Information about the position

Job description, responsibilities and duties

As a Regulatory Affairs Associate (RAA) you are responsible for preparing, submitting and following up on initial and amended Ministry of Health (MoH), Central Independent Ethics Committee (IEC), and other central submissions required in Czech Republic. This includes the creation and modification of documentation required for approval.

Furthermore, you will ensure that all importation and exportation requirements are met for the Investigational Product and any other clinical trial supplies. You will review the translations of clinical trial supply labeling to ensure it meets local regulatory requirements.
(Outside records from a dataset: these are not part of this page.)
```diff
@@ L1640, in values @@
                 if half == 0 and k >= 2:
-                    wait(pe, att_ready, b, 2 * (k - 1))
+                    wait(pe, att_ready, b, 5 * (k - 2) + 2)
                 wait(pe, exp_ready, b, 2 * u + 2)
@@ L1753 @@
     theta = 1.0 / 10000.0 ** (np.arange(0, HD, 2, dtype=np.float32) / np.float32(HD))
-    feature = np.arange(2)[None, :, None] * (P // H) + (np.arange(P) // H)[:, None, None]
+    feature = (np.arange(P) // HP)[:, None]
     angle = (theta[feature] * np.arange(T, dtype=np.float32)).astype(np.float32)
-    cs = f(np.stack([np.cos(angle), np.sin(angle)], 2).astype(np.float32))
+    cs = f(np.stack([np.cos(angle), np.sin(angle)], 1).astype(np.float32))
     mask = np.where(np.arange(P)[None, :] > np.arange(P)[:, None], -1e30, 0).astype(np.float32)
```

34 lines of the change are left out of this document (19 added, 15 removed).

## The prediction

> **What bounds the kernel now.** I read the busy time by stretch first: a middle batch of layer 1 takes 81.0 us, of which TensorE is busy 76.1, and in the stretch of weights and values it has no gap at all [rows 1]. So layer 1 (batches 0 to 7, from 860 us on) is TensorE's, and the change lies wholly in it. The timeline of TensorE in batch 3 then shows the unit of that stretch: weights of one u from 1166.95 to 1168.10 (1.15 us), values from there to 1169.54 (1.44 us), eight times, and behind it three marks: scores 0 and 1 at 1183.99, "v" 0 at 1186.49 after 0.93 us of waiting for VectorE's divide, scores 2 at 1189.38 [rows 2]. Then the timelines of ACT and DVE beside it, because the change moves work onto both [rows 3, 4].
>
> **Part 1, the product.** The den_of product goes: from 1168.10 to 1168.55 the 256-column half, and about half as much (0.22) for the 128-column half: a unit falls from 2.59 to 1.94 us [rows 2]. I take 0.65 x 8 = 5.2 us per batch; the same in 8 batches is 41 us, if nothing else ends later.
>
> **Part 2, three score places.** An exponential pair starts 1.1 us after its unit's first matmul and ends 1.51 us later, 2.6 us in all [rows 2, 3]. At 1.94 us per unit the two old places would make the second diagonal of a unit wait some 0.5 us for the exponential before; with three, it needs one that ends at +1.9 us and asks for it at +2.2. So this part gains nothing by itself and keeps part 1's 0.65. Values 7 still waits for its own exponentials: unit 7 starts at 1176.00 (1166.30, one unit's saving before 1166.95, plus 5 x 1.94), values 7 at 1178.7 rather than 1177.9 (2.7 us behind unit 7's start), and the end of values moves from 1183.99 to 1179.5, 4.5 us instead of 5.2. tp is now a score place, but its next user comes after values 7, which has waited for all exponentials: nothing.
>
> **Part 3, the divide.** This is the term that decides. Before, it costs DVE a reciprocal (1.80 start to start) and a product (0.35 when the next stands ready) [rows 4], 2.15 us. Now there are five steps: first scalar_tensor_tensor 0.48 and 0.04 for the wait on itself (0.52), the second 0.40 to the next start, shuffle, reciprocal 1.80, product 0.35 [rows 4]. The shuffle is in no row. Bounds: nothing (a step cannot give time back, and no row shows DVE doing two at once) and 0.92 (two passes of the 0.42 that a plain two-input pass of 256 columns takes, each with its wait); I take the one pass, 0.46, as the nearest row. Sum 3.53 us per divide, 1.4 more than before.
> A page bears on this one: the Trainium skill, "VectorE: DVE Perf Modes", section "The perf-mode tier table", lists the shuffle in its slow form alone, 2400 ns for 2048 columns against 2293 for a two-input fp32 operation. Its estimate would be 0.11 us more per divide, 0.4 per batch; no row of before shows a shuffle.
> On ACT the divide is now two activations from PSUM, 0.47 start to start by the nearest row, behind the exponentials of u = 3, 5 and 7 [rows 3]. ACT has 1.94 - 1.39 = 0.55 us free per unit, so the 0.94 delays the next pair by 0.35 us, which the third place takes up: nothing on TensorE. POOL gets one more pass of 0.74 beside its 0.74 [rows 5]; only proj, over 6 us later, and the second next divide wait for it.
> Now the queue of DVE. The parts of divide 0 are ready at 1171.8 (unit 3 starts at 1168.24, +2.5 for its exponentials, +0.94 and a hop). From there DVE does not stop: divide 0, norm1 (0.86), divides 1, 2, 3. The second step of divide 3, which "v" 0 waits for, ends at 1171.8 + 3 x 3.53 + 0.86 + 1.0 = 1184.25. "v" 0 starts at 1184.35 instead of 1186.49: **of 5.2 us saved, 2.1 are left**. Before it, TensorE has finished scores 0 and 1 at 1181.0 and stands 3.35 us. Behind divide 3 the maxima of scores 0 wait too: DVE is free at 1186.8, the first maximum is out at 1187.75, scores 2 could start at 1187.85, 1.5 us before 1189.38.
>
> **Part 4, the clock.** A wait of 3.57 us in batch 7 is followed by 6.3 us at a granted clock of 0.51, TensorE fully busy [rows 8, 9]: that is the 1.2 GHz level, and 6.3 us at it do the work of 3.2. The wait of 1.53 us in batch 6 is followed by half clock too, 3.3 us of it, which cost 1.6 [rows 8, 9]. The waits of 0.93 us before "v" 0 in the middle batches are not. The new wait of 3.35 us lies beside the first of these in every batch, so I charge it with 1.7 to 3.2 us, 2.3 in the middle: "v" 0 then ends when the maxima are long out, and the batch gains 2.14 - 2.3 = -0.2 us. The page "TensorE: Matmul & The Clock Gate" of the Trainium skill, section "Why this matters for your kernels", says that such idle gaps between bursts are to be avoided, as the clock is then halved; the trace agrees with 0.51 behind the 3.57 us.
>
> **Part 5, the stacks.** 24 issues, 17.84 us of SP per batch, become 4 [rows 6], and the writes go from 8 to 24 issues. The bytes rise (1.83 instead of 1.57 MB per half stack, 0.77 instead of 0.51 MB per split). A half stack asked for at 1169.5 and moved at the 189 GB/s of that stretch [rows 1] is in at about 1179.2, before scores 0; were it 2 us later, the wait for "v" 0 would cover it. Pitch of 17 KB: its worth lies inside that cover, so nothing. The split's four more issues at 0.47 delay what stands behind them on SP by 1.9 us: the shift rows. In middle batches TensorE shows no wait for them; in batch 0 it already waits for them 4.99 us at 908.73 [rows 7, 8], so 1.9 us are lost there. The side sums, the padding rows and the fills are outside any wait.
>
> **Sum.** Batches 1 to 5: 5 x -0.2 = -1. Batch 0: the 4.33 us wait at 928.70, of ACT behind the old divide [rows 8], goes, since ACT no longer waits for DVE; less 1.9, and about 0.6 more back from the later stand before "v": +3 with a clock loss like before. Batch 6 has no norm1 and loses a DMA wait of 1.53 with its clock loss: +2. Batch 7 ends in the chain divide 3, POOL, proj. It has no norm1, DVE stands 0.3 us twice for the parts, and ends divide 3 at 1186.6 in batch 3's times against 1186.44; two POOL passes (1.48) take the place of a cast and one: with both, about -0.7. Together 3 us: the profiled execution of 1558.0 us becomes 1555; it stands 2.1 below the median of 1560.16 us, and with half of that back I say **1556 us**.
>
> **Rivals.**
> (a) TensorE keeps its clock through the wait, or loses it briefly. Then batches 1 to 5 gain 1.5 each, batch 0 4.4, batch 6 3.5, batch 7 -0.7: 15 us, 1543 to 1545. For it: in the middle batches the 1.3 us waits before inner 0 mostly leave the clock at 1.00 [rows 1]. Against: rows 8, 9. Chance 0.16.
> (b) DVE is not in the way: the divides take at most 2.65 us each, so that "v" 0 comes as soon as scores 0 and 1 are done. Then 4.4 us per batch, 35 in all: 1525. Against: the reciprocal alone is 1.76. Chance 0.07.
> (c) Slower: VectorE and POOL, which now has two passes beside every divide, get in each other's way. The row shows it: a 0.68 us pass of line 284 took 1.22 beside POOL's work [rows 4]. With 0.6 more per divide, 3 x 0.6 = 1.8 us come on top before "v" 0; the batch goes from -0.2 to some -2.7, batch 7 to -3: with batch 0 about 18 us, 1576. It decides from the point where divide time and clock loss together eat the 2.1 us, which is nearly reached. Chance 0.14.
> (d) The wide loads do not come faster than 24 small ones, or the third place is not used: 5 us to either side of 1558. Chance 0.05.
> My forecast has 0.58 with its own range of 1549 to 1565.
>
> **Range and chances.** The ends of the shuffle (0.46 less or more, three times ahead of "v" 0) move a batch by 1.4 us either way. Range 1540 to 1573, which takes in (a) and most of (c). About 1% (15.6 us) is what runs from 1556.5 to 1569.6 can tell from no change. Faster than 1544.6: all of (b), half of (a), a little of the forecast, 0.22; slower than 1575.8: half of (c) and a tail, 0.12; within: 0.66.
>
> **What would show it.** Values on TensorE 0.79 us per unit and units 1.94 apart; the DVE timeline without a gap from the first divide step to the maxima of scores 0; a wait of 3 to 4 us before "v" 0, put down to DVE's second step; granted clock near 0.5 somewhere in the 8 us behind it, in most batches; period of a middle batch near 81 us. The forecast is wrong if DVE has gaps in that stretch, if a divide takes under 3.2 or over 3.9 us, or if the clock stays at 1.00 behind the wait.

Additionally, you will make sure that Insurance Certificates, Country Specific Informed Consent forms and any other patient documentation adheres to country requirements.

Employee perks, benefits

Together with a competitive salary, we offer a comprehensive range of benefits and an excellent working environment. As we continue to expand, there will be career opportunities on a truly global scale.

PRA is an EEO/AA employer and is committed to providing opportunities to minorities, women, veterans and individuals with disabilities.

Requirements for the employee

Candidates with education suit the position

University education (Bachelor's degree)
University education (Master's degree)

Language skills

Czech - Advanced (C1) and
English - Advanced (C1)

Personality requirements and skills

To be considered for the Regulatory Affairs Associate position you must have a BA/BSc (or equivalent) in a related science field along with experience working within clinical trials regulatory affairs within either a pharma or CRO. Experience of Regulatory submissions is required. Fluency in Czech and English is essential.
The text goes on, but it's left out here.